### Directions
Among the entries below, one line contains "2616.0 us |" and another contains "2. Context pass, end.". Transcribe those two lines and every line between them, exactly.

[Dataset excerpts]

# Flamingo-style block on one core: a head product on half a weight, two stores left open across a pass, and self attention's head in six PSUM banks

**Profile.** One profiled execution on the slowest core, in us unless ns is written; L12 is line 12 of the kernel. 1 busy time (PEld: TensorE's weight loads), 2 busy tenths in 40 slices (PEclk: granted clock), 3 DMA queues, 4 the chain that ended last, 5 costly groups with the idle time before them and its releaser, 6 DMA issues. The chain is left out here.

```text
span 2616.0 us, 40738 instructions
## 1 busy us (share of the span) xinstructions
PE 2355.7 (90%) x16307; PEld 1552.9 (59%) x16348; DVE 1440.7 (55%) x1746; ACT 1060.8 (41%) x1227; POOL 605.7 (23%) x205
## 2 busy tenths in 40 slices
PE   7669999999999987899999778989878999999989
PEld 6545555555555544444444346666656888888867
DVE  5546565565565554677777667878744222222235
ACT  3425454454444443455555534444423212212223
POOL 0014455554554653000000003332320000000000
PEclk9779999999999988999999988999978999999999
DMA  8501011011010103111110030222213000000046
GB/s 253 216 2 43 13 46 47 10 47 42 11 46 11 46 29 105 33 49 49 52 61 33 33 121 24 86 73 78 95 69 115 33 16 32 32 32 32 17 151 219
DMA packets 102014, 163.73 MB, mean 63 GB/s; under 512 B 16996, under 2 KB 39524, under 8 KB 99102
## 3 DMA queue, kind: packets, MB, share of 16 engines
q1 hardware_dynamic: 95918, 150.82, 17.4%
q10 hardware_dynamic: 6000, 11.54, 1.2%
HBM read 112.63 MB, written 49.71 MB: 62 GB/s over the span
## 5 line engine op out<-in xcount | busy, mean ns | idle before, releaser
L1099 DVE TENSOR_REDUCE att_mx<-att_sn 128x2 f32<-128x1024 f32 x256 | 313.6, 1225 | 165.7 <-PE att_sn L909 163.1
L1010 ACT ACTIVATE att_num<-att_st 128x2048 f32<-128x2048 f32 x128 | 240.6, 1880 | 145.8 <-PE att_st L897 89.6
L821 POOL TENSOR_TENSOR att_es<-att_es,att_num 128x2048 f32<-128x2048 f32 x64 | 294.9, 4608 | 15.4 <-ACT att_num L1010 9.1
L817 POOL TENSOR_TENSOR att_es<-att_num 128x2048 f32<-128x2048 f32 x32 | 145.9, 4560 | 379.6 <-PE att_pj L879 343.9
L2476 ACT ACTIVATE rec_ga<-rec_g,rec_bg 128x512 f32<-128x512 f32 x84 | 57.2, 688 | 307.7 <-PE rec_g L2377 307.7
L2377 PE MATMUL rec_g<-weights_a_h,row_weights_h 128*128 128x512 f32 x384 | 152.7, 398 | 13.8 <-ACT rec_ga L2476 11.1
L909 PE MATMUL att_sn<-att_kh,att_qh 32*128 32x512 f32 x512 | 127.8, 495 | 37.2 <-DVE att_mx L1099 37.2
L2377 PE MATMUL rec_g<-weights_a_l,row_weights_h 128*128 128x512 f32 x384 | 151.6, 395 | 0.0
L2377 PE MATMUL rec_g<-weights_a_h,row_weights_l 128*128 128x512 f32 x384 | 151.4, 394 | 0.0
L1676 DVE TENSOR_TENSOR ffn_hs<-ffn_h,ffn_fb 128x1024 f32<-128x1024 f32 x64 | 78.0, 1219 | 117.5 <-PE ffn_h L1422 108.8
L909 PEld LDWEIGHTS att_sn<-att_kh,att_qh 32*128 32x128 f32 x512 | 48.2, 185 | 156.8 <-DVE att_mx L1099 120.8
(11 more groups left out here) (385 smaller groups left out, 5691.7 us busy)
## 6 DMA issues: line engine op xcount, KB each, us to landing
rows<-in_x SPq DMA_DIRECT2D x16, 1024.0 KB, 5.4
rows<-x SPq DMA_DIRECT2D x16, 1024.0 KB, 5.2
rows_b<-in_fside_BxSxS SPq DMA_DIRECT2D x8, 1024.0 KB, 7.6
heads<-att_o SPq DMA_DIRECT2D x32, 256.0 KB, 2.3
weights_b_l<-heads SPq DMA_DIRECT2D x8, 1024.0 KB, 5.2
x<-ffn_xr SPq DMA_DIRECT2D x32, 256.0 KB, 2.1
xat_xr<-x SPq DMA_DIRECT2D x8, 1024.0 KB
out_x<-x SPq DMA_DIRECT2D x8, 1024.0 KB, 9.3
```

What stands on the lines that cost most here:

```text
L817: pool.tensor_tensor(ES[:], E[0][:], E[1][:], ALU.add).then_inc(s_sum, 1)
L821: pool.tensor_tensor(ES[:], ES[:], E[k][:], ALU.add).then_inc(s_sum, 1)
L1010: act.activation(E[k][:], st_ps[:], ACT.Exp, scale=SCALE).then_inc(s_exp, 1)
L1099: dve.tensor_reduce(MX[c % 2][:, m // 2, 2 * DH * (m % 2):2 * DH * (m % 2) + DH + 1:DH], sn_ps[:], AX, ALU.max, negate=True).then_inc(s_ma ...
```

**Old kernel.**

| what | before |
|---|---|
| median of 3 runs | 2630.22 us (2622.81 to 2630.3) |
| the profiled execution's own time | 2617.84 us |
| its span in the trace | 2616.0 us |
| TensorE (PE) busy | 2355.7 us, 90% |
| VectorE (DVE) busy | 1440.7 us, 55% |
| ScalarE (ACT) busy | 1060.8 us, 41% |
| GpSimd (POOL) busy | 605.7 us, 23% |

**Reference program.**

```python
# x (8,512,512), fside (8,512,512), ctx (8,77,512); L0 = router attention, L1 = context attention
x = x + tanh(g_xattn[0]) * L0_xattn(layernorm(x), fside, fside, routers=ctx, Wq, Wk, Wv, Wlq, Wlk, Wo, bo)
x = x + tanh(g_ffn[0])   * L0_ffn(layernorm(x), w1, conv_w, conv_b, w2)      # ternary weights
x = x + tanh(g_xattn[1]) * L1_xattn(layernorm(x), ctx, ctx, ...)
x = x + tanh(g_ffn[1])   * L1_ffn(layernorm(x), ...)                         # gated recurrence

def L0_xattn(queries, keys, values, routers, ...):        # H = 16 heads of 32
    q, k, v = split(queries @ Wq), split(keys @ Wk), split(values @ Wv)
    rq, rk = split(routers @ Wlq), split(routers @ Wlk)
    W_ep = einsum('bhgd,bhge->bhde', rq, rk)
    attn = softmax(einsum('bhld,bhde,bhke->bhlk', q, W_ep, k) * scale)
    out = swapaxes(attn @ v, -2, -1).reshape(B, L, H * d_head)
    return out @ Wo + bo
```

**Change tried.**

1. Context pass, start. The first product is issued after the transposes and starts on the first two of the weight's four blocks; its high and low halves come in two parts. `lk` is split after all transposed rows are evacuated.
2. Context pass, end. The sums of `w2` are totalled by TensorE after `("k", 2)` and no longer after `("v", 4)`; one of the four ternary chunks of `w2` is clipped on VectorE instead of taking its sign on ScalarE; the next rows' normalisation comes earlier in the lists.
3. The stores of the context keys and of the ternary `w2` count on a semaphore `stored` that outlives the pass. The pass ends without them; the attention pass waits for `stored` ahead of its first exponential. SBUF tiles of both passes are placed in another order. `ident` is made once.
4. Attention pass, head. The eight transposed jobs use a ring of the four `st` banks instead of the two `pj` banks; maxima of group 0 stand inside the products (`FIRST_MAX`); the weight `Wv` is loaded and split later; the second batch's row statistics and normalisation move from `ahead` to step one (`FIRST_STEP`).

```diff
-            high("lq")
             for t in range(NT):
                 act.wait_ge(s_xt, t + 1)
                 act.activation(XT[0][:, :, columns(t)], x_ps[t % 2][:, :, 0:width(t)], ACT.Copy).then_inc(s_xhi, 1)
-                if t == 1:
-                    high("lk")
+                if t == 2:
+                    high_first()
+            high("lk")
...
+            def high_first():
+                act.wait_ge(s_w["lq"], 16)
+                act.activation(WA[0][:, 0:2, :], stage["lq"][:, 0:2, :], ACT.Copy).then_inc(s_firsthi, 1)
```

### Task output
| its span in the trace | 2616.0 us |
| TensorE (PE) busy | 2355.7 us, 90% |
| VectorE (DVE) busy | 1440.7 us, 55% |
| ScalarE (ACT) busy | 1060.8 us, 41% |
| GpSimd (POOL) busy | 605.7 us, 23% |

**Reference program.**

```python
# x (8,512,512), fside (8,512,512), ctx (8,77,512); L0 = router attention, L1 = context attention
x = x + tanh(g_xattn[0]) * L0_xattn(layernorm(x), fside, fside, routers=ctx, Wq, Wk, Wv, Wlq, Wlk, Wo, bo)
x = x + tanh(g_ffn[0])   * L0_ffn(layernorm(x), w1, conv_w, conv_b, w2)      # ternary weights
x = x + tanh(g_xattn[1]) * L1_xattn(layernorm(x), ctx, ctx, ...)
x = x + tanh(g_ffn[1])   * L1_ffn(layernorm(x), ...)                         # gated recurrence

def L0_xattn(queries, keys, values, routers, ...):        # H = 16 heads of 32
    q, k, v = split(queries @ Wq), split(keys @ Wk), split(values @ Wv)
    rq, rk = split(routers @ Wlq), split(routers @ Wlk)
    W_ep = einsum('bhgd,bhge->bhde', rq, rk)
    attn = softmax(einsum('bhld,bhde,bhke->bhlk', q, W_ep, k) * scale)
    out = swapaxes(attn @ v, -2, -1).reshape(B, L, H * d_head)
    return out @ Wo + bo
```

**Change tried.**

1. Context pass, start. The first product is issued after the transposes and starts on the first two of the weight's four blocks; its high and low halves come in two parts. `lk` is split after all transposed rows are evacuated.
2. Context pass, end. The sums of `w2` are totalled by TensorE after `("k", 2)` and no longer after `("v", 4)`; one of the four ternary chunks of `w2` is clipped on VectorE instead of taking its sign on ScalarE; the next rows' normalisation comes earlier in the lists.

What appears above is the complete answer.